Restaurants & Bars: US Recovery Pulls Ahead of UK


The hospitality industry has been a high profile COVID casualty. For an already low margin business, the combination of prolonged closures followed by socially distanced openings, supply issues and staff shortages has been very damaging. For the UK, Brexit has magnified these effects. 

Figure 1 shows credit trends for the UK and US Restaurants and Bars sector.

Figure 1: Restaurants and Bars, UK vs. US

From March 2020, deterioration was initially steeper in the US, with credit risk rising by 60% by October 2020. UK credit risk also rose sharply over the same period, with a 40% increase over the same period.

Since then, the US has shown an erratic but generally positive trend (despite a sharp blip down in May 2021). The UK clearly saw a short-lived benefit from the “Eat Out to Help Out’ campaign in Q4 2020, but it has been in steady decline since the start of 2021. 

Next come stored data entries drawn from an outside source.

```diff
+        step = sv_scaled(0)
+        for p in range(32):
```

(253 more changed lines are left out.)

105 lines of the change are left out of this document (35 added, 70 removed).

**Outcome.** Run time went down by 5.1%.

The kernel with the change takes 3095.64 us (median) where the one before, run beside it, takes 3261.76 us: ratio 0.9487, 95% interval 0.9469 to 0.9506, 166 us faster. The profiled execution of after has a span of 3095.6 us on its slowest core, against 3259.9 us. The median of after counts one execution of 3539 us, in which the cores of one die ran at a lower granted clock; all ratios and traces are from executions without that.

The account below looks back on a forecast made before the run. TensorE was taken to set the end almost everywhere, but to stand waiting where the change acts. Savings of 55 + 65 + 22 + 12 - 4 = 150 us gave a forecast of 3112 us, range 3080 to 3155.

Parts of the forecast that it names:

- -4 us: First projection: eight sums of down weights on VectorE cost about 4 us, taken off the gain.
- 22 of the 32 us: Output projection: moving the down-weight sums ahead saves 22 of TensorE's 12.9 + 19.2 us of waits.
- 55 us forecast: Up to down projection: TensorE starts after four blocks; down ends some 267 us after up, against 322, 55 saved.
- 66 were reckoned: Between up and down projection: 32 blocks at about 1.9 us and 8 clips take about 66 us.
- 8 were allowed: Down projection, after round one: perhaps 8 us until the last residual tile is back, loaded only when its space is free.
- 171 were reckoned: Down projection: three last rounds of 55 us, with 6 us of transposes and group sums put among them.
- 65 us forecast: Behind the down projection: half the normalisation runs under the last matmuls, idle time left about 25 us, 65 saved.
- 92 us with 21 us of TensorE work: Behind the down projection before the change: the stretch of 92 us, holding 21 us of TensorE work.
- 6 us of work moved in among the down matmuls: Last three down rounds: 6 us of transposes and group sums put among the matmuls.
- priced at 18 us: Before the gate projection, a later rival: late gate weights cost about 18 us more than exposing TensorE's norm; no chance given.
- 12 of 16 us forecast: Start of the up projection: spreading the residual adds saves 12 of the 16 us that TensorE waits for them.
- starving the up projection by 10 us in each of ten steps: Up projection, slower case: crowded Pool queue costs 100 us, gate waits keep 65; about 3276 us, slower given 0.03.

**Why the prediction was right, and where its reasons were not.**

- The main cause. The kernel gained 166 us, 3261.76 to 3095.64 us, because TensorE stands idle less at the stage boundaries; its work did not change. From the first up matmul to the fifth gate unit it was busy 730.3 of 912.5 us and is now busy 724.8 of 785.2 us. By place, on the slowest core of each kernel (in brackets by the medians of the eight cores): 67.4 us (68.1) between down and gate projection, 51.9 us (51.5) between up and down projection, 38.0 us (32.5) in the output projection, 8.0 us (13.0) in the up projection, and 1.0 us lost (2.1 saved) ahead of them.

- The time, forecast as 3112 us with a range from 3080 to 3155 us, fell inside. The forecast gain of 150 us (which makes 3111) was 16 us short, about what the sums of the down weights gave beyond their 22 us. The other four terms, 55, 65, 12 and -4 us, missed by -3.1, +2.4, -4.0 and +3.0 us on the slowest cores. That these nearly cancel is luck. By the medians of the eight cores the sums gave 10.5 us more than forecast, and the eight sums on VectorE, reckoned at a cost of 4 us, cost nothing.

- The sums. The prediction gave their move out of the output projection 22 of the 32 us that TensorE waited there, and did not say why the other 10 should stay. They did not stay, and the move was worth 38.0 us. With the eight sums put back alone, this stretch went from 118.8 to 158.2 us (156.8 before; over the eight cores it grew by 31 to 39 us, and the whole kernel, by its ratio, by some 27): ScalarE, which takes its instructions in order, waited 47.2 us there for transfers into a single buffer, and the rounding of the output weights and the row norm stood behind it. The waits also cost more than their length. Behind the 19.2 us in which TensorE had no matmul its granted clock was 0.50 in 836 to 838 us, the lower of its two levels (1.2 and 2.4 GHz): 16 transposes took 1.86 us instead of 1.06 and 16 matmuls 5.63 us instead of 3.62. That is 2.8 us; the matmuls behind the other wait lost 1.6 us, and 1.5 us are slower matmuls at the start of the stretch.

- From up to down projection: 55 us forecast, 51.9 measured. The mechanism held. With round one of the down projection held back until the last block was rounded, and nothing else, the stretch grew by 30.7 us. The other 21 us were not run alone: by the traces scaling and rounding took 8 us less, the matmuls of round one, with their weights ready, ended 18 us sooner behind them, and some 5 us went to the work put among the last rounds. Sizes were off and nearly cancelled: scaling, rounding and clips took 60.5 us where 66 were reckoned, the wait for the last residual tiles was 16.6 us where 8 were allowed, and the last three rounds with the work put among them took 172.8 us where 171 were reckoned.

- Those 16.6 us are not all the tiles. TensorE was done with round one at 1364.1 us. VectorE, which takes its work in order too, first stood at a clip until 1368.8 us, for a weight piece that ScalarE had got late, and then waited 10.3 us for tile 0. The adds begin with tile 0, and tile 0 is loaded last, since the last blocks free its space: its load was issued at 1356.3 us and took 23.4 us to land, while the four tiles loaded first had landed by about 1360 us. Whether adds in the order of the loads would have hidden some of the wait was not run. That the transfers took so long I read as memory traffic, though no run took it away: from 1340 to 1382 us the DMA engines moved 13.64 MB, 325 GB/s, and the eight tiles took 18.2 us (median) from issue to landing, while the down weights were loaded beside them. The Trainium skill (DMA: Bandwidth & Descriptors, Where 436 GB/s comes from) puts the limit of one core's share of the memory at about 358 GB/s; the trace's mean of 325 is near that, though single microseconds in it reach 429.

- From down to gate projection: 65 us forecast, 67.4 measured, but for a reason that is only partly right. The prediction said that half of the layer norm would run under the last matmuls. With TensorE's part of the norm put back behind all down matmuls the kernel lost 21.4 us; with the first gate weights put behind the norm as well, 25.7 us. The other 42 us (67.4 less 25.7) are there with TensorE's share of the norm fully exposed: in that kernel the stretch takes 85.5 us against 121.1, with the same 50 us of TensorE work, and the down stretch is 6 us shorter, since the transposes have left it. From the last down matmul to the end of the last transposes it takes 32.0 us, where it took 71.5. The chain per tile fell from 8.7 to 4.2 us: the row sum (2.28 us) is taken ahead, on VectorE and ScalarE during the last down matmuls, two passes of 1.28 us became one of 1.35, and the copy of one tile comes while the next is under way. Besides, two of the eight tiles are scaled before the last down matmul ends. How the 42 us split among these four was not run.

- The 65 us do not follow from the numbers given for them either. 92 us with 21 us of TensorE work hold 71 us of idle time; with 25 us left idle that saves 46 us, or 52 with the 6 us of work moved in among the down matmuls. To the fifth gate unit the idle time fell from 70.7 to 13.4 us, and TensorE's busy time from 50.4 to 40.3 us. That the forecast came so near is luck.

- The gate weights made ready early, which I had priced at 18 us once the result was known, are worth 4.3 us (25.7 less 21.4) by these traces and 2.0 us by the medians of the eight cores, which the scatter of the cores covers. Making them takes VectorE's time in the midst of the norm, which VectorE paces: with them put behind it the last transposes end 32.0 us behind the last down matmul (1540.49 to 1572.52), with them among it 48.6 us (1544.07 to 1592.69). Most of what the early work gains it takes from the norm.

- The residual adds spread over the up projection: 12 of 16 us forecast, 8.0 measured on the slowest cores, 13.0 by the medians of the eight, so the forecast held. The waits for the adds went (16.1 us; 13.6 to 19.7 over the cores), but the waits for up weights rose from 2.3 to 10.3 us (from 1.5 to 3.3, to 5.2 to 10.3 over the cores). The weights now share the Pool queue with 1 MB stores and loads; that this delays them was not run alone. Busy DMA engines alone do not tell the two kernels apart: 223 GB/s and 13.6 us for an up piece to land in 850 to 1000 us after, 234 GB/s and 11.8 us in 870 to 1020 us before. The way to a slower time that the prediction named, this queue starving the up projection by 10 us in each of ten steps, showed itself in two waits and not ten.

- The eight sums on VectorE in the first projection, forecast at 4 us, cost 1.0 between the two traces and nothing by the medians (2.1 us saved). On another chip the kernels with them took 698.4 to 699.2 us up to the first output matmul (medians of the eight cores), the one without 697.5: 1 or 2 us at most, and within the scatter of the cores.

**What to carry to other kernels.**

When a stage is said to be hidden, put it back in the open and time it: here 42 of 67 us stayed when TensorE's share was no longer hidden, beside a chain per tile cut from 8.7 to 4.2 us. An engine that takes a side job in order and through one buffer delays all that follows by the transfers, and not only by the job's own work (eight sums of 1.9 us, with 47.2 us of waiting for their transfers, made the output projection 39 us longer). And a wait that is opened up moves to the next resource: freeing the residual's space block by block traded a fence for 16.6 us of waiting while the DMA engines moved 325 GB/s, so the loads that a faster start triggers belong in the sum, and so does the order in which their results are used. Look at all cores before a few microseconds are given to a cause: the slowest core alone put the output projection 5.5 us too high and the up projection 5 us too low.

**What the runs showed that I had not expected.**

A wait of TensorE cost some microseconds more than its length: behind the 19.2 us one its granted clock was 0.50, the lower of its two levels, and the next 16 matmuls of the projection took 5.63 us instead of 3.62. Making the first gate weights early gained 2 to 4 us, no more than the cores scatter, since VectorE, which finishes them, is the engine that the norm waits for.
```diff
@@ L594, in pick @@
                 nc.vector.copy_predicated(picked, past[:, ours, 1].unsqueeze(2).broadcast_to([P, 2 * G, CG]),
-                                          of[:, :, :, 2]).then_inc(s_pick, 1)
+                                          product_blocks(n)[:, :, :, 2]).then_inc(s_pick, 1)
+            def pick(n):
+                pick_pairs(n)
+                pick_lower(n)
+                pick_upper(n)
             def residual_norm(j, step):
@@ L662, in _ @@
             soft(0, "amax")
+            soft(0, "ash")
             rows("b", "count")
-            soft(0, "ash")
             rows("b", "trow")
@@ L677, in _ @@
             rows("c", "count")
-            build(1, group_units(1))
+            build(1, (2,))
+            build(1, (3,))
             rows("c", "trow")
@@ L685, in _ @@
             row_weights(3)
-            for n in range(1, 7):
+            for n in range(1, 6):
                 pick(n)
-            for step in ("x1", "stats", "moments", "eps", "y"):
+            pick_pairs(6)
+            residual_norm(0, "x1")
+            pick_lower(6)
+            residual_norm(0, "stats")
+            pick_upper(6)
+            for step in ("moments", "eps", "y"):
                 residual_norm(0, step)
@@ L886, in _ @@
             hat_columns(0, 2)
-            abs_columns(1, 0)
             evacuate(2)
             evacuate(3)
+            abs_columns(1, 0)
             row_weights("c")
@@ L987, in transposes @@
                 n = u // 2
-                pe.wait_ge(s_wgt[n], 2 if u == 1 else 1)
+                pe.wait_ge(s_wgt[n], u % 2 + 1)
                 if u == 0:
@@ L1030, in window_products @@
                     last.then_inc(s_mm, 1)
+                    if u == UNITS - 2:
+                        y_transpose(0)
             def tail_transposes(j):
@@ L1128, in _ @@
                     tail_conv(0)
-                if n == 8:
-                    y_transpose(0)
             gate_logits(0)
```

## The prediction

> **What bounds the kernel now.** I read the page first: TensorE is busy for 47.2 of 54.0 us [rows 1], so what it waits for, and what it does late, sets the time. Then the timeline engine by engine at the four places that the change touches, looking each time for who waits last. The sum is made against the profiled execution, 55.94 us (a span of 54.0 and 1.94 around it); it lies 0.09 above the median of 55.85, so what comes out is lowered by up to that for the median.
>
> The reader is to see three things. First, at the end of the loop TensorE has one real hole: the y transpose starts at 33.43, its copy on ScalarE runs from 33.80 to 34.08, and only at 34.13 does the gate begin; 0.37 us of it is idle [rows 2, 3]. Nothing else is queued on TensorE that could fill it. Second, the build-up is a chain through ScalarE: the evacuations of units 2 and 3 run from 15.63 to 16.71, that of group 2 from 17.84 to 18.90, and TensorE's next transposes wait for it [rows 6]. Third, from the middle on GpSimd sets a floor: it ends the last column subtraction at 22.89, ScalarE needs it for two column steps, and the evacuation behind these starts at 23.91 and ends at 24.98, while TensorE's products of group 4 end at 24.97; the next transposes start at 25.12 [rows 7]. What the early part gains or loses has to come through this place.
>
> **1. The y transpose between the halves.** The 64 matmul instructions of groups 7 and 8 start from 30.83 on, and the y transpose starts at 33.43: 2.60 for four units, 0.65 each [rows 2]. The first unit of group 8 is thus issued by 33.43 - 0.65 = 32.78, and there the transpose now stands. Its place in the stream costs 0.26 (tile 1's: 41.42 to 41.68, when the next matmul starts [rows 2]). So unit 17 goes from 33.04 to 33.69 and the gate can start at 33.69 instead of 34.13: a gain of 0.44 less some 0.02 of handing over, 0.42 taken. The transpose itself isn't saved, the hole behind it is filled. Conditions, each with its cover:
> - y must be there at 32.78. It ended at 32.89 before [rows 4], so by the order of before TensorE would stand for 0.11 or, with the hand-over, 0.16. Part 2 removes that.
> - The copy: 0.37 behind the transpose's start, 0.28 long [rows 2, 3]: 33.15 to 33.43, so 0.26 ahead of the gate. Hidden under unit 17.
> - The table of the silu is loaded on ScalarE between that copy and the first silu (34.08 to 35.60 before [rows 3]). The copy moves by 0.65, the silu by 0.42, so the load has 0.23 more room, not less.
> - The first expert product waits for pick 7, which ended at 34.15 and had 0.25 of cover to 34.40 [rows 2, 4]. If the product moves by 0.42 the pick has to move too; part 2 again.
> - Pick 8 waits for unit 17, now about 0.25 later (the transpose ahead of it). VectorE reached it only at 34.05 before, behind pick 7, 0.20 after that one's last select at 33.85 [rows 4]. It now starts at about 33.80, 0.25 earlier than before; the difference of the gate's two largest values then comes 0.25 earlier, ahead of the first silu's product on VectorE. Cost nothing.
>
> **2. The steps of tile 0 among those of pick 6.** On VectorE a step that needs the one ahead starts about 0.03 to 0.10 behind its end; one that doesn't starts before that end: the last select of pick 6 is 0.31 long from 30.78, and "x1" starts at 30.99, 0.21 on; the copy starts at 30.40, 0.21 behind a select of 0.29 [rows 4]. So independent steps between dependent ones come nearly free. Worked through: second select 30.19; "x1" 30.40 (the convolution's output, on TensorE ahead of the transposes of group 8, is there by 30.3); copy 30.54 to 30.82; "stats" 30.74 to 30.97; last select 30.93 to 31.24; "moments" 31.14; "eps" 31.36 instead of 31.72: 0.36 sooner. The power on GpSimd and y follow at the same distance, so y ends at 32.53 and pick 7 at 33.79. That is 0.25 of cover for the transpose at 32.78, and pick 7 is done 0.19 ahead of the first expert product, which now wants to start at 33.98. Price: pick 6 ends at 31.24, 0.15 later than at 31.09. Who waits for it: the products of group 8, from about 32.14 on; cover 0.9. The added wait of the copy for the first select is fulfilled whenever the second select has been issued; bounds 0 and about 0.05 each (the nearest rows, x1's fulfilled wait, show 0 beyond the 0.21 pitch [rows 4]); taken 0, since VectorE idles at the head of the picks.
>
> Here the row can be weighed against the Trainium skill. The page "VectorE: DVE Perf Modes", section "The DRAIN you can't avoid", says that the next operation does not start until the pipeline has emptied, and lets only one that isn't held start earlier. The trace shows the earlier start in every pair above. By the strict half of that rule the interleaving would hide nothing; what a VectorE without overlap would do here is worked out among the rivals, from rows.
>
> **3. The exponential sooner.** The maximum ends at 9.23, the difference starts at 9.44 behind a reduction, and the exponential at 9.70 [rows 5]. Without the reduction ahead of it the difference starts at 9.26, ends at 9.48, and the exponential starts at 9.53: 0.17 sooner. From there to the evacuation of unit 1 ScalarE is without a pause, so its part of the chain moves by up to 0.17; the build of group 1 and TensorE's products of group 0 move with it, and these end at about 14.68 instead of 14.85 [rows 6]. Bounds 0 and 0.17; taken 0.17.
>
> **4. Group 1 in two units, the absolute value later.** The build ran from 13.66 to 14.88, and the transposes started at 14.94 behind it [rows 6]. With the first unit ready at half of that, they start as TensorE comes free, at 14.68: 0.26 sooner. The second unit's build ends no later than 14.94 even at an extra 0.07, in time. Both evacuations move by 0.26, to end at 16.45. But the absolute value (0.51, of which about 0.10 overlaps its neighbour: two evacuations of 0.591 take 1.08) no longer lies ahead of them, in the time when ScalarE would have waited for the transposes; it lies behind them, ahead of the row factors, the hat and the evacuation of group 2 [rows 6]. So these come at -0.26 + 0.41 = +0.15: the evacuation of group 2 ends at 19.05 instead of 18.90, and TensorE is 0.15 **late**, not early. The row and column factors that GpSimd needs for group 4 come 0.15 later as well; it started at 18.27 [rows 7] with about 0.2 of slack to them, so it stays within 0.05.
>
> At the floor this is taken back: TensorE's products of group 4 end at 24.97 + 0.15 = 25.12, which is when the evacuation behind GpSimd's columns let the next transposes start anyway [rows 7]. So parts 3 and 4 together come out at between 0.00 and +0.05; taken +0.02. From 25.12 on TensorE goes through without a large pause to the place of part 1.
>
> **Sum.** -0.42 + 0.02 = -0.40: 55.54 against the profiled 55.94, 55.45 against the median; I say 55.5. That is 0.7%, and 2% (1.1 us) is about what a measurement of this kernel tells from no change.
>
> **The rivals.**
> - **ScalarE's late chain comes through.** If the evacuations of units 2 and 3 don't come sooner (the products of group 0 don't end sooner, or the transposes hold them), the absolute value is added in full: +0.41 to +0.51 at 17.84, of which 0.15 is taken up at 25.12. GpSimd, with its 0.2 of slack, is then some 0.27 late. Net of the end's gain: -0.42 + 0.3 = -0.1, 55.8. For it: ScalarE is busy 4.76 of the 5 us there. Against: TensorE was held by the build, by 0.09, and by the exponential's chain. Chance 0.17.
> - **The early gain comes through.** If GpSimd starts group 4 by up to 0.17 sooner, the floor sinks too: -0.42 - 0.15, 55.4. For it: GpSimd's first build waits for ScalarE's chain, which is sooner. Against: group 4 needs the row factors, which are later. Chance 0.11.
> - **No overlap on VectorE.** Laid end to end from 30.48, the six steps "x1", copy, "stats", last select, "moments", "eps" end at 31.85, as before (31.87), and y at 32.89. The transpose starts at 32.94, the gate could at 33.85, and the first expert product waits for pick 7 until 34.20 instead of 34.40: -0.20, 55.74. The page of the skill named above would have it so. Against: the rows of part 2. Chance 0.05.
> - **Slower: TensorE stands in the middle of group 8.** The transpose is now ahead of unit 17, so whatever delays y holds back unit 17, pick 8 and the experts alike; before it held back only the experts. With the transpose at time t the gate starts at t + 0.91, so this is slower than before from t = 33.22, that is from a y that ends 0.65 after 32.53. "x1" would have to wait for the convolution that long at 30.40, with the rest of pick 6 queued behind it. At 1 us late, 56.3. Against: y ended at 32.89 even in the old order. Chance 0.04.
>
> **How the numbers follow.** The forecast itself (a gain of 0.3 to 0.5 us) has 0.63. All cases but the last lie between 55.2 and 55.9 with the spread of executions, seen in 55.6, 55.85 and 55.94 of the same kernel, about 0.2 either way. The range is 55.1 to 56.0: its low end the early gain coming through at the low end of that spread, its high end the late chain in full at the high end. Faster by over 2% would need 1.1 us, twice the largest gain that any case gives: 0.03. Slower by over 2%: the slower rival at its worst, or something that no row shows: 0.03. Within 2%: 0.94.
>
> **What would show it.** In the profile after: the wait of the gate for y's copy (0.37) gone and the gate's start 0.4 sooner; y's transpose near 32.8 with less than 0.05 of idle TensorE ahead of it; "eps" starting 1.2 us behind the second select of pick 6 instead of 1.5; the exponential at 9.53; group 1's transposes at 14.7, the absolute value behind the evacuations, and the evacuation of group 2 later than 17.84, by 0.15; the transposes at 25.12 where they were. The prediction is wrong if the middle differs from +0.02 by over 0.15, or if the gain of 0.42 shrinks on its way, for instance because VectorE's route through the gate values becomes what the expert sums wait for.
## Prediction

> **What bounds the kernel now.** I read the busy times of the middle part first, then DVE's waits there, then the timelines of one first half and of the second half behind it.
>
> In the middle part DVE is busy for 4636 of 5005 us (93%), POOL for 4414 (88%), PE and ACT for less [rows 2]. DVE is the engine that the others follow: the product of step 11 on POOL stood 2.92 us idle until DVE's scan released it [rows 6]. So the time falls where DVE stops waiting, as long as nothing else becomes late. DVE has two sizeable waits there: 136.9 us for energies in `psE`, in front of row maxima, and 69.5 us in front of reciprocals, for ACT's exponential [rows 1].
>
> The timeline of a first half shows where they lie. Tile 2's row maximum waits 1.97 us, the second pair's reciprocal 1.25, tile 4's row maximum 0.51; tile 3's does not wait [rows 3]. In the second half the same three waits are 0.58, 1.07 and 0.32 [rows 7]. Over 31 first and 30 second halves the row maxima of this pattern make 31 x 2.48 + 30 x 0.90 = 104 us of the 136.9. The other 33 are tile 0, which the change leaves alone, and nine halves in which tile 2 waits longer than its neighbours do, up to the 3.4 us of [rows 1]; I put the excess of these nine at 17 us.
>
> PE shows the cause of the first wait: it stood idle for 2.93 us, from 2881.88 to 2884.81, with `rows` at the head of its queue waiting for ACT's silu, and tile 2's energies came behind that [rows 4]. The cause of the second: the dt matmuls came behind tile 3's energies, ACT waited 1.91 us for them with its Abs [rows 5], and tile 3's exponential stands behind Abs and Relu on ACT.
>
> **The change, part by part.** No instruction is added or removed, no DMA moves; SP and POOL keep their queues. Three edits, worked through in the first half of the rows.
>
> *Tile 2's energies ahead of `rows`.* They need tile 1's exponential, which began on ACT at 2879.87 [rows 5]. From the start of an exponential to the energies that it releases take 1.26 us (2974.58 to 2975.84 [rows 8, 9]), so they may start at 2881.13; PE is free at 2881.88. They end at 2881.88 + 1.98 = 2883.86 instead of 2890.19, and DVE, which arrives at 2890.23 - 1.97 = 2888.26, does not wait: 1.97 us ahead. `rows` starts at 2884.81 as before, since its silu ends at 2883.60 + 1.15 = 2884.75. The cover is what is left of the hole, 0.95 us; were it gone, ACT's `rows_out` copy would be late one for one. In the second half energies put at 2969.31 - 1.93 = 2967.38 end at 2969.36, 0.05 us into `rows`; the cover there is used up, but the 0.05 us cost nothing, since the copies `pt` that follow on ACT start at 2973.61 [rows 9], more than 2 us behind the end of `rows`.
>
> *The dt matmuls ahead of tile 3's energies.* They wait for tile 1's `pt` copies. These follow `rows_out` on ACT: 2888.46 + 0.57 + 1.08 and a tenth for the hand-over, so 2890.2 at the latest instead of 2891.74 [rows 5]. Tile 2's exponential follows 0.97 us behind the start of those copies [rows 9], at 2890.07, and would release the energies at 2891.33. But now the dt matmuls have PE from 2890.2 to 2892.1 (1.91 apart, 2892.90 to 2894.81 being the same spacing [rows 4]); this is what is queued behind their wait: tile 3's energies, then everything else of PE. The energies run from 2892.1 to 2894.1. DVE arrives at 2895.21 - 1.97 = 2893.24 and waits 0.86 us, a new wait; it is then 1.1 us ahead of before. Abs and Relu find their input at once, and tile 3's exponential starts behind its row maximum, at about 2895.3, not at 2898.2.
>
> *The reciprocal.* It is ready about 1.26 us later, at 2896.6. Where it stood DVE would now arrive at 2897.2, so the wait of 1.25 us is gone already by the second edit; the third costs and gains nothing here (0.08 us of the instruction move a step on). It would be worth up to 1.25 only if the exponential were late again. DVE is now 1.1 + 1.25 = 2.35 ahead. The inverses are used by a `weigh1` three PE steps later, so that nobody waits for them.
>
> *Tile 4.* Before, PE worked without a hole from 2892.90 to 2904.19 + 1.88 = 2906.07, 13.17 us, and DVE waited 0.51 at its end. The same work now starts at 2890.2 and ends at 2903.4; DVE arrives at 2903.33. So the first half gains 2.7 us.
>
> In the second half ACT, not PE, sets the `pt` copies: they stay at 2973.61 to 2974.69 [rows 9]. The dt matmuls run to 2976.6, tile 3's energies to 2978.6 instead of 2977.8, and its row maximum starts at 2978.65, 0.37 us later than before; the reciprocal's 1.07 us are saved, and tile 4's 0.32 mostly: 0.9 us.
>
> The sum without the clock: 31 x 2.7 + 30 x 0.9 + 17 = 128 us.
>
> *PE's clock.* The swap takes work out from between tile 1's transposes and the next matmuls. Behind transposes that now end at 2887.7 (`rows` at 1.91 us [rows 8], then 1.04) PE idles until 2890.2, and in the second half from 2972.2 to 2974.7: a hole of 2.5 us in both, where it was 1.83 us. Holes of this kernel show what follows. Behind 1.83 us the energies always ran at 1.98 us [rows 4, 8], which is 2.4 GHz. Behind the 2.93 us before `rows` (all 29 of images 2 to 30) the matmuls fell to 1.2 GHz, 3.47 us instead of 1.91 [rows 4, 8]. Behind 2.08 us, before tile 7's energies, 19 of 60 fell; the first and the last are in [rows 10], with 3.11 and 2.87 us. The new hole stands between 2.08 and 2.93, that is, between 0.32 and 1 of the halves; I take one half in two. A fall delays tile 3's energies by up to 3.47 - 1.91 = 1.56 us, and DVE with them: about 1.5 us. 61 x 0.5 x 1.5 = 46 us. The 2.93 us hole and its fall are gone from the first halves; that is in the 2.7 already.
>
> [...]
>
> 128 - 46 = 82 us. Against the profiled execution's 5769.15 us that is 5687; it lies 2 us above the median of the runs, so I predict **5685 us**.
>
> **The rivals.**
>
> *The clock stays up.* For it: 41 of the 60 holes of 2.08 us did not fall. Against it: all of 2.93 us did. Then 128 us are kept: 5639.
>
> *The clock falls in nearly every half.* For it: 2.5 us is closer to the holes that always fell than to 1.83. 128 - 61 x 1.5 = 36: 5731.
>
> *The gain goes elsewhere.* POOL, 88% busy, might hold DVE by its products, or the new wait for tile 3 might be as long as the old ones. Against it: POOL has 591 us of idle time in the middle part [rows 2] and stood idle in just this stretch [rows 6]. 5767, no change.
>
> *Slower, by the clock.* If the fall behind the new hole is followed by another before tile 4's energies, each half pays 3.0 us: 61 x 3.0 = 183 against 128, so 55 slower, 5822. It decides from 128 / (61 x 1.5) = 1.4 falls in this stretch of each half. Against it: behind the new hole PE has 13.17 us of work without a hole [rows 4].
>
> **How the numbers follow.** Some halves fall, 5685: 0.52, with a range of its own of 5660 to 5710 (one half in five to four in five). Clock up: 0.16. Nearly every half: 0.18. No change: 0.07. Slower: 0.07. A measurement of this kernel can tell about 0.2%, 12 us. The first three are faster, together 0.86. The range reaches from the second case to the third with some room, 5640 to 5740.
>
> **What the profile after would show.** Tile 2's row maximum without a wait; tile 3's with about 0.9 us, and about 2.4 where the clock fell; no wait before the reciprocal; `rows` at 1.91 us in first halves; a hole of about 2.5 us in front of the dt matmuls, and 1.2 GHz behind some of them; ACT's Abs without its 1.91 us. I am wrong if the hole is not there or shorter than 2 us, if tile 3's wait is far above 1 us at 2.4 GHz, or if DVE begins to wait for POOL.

The two sectors have now almost reversed positions since October 2020, with UK risk up 60% since the initial COVID outbreak while the US has recovered about a third of its initial deterioration.

These trends are reflected in the pattern of upgrades and downgrades for the Restaurants and Bars sector in the two countries.  Figure 2 breaks the pandemic period into the 6 months to August 2020 and the following 12 months to August 2021 [please continue below to access full report].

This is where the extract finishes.